I was looking at intellect and then I realized I already hold accelya at the same mcap and that’s a vastly superior business that’s quite undervalued simply because they have had 18 months of stagnant growth.

since you are from IT industry, can you find out about the general outlook for aviation vertical and about accelya’s solutions - for the same mcap, you are getting a business that generates 4 % dividend yield, has ROE of 8 0 % + and pays out 85% back as dividend.

I believe that the following two aspects will inhibit a continuous and significant growth of Accelya Kale in the long term .

  1. Nature of industry segment - civil aviation is known for a not so good performance even you look at it world over for past 50 - 60 years not withstanding that the scale of operations have grown enormously .
  2. The size of market for ticketing and related services in civil aviation is limited .
    As against this , Banking Software Products offers a relatively bigger market in an expanding and profitable industry .Due to this I forsee a great future for IDA.
    Request Mt Rishi Kale to react .I know thaboth the companies are under his radar .
    Note . I have no investment in Accelya Kale .I have significant investment in IDA .

There is some new item in today’s ET print that Mr. Jain is planning to sell his stake in Polaris consulting business, the services side, as he is planning to focus more on the product business.

Agree on the aviation market but then competition in BFSI is much higher. Tough to say - I could argue for the tail winds in civil aviation now - lots of traffic, low crude oil prices and cross border trade is highest.

I would consider that the intention of Me Jain to plan for sale of his stake in Polaris- if found to be true- is a big positive for IDA . Such sale of his stake would reflect the confidence of the promotor in the potential success of the product business of IDA .
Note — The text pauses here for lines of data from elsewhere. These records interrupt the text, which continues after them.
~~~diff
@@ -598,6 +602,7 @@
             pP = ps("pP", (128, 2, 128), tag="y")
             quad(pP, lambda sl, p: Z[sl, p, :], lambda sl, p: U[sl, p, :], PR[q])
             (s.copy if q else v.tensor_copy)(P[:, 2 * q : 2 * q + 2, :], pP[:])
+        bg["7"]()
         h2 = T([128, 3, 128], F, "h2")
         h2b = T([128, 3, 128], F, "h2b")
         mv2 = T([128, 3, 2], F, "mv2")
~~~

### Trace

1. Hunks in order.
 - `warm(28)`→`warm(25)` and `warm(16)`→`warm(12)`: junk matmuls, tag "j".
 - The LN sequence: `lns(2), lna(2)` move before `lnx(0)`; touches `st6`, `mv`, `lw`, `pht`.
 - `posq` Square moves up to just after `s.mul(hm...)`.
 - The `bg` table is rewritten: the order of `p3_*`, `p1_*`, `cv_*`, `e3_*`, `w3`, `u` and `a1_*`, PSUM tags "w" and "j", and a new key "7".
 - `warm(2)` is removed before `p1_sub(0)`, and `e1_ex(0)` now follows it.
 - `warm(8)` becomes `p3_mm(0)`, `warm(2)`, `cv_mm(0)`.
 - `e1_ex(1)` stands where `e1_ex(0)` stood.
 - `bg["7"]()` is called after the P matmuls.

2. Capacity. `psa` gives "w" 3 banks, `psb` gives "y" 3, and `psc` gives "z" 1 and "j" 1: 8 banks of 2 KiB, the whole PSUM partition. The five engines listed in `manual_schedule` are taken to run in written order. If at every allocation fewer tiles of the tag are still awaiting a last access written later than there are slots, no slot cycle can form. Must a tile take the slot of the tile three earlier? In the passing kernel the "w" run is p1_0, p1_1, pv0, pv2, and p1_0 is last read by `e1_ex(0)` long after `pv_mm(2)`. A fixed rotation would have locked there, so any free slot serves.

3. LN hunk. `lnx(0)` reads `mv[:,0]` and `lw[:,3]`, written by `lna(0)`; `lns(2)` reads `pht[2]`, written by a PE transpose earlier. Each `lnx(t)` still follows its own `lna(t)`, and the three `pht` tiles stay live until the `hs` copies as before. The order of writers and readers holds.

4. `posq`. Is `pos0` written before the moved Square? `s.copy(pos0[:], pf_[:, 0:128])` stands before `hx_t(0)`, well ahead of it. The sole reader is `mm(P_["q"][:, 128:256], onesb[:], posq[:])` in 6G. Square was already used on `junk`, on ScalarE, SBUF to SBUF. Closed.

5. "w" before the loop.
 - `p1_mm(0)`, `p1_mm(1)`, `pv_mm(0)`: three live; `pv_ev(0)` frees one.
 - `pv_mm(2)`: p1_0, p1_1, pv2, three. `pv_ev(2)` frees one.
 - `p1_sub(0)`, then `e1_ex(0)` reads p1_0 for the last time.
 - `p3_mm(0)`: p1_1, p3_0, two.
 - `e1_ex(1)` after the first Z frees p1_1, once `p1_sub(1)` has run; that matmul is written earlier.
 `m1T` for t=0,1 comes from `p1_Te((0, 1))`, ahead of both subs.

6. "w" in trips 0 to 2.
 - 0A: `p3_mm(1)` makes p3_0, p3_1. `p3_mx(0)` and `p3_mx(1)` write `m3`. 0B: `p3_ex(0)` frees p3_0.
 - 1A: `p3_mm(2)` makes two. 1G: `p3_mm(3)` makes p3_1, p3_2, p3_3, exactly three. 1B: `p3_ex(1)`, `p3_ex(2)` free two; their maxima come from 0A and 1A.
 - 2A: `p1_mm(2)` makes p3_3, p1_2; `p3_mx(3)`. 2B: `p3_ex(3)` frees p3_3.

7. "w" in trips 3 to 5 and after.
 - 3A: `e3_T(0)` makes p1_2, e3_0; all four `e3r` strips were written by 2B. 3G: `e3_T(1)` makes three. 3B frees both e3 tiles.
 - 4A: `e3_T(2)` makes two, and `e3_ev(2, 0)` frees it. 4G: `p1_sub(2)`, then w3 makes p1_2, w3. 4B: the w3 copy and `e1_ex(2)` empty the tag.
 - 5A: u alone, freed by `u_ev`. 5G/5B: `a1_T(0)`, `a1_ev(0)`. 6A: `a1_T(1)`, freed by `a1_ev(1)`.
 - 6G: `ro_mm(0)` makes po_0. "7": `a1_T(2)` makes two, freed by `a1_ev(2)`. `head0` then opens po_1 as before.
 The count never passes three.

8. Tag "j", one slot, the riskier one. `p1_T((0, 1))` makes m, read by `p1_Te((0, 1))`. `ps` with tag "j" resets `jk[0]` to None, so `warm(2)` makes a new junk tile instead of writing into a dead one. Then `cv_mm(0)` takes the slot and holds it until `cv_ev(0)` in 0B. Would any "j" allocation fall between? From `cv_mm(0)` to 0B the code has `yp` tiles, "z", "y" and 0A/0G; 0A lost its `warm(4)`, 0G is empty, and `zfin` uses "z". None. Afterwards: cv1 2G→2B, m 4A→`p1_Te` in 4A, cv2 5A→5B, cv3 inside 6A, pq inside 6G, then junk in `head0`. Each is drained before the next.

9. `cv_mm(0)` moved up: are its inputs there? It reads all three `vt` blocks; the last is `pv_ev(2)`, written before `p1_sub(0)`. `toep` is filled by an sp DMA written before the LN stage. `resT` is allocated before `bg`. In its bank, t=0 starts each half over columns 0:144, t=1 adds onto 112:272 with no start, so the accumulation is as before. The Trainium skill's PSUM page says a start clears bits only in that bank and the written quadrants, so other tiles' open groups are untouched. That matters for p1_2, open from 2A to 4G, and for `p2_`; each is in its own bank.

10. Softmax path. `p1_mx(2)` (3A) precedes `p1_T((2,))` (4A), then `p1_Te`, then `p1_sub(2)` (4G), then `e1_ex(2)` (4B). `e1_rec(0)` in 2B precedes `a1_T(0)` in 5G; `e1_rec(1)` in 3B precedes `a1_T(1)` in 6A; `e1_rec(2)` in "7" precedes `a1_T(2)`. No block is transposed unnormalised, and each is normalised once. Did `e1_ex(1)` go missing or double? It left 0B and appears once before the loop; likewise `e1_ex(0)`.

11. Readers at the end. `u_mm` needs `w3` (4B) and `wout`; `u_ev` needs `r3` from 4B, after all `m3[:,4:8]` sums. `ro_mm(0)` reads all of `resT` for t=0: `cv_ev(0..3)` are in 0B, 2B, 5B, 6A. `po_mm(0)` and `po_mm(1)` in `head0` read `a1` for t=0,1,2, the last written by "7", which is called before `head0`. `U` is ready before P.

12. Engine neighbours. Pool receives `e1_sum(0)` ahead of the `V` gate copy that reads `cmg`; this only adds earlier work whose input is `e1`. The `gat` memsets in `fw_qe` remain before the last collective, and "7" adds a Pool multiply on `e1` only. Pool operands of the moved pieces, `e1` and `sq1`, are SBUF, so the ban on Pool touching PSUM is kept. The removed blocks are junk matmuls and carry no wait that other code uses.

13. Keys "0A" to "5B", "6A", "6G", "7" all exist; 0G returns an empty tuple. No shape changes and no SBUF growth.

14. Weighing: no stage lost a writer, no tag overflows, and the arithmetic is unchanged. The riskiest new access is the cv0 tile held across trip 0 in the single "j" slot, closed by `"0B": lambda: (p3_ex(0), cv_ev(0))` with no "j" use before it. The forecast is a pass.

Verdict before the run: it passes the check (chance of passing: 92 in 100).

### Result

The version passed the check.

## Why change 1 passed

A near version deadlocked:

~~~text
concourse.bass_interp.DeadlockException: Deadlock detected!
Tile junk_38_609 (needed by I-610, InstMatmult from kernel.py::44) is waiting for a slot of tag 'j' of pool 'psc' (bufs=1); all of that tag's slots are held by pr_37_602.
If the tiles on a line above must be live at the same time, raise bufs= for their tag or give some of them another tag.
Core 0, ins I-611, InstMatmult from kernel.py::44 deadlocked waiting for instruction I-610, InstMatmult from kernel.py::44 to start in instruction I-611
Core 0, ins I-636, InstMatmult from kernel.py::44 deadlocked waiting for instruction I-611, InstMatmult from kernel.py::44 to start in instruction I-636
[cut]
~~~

Coupled with the stake sale of Polaris , Mr Jain is reported to have added further shares of IDA to his existing holding of ~37% .His recent statement is more specific about the growth prospects of IDA ,30% for next one year or so .

Well the big shark Rakesh jhunjhunwala has doubled his stake here. That explains the run up of almost 70 percent in a fortnight.

Using the discounting method I presently value IDA at 209. This is using a 24 percent growth rate for the first three years.

@hrishikesh

RJ was holding 3.74% stake ( if i am not wrong ), so you mean to say he has doubled to ~7%.